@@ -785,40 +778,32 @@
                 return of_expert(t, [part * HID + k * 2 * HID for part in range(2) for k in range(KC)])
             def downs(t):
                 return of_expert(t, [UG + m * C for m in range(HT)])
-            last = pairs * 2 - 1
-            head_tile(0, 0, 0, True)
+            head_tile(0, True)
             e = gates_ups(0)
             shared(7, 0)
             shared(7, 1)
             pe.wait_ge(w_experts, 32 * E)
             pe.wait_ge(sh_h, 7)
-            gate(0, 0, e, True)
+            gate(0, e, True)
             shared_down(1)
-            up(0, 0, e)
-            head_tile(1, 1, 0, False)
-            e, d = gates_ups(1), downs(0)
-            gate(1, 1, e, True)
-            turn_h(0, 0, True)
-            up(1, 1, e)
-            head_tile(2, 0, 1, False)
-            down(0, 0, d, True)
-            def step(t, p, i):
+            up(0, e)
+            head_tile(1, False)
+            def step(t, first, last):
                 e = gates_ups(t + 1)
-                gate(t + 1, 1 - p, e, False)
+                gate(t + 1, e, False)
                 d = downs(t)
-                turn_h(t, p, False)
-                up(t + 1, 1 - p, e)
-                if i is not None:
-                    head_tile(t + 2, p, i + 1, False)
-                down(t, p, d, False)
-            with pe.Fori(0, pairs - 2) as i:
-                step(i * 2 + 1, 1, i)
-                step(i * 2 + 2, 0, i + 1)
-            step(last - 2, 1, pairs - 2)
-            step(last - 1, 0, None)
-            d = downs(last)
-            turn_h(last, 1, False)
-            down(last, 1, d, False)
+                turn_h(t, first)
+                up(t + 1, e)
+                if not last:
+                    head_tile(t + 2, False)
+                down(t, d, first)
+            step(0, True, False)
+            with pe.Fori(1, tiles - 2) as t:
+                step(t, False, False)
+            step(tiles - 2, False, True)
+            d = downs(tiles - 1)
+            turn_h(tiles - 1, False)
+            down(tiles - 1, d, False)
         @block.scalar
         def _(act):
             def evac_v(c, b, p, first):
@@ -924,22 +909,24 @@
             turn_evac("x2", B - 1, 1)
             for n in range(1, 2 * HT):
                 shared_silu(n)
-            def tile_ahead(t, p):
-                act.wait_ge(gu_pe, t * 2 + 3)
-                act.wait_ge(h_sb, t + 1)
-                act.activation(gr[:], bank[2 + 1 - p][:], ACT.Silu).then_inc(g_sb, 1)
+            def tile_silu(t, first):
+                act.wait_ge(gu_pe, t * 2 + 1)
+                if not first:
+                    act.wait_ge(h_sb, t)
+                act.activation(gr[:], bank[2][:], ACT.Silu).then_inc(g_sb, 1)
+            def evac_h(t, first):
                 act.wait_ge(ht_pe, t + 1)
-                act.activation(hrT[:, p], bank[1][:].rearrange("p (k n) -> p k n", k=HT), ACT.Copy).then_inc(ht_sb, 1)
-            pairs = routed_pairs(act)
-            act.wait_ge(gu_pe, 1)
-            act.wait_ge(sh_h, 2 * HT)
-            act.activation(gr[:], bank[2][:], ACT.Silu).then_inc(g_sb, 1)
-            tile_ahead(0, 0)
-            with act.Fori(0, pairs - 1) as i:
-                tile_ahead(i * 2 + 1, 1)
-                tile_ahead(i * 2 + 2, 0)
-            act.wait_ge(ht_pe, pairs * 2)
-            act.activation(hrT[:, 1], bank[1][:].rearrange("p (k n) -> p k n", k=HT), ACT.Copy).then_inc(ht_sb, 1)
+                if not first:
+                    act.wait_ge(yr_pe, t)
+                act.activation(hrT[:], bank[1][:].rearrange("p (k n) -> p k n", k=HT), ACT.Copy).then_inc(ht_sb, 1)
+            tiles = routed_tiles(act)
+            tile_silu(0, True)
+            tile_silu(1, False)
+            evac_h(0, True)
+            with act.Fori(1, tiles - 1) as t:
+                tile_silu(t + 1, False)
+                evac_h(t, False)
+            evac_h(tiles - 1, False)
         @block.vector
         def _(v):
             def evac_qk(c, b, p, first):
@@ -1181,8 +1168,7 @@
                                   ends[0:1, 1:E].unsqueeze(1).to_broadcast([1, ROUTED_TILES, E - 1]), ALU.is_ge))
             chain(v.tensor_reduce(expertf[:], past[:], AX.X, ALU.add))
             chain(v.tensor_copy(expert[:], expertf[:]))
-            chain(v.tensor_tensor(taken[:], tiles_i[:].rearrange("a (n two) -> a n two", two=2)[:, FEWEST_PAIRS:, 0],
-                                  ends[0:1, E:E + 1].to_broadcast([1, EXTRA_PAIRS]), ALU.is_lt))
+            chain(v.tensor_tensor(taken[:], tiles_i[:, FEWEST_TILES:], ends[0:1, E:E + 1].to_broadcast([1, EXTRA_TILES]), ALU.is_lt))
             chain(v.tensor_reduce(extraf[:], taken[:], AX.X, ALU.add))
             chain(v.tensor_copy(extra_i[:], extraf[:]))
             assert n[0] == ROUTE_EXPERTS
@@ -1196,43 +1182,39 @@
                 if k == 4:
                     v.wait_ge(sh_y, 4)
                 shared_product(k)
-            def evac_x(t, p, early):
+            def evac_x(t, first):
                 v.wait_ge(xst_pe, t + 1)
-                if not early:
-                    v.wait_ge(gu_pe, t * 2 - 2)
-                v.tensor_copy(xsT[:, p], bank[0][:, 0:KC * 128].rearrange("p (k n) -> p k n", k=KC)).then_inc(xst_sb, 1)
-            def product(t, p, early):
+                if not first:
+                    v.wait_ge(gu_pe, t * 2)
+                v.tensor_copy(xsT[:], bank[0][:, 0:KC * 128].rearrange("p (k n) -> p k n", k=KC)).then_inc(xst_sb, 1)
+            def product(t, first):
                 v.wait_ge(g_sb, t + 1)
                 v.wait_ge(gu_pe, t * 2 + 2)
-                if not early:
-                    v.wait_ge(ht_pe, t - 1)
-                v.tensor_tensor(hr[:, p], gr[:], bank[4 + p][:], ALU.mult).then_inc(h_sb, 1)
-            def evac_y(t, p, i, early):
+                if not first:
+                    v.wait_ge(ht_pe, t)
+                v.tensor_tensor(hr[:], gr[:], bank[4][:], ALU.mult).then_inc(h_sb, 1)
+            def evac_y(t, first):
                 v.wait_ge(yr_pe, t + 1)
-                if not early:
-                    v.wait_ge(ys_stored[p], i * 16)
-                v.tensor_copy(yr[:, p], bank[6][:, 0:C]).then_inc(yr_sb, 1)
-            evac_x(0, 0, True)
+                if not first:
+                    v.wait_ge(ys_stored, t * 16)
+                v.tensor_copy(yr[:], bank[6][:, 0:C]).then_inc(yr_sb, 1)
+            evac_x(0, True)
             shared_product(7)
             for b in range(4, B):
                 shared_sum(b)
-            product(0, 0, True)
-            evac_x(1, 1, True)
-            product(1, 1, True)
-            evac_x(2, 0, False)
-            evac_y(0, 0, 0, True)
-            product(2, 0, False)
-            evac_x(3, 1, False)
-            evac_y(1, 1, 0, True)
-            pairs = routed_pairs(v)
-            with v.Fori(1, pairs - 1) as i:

THE TASK:
From the data above, how many lines contain the word "step"? Give the number alone.

OUTPUT OF THE EXERCISE:
9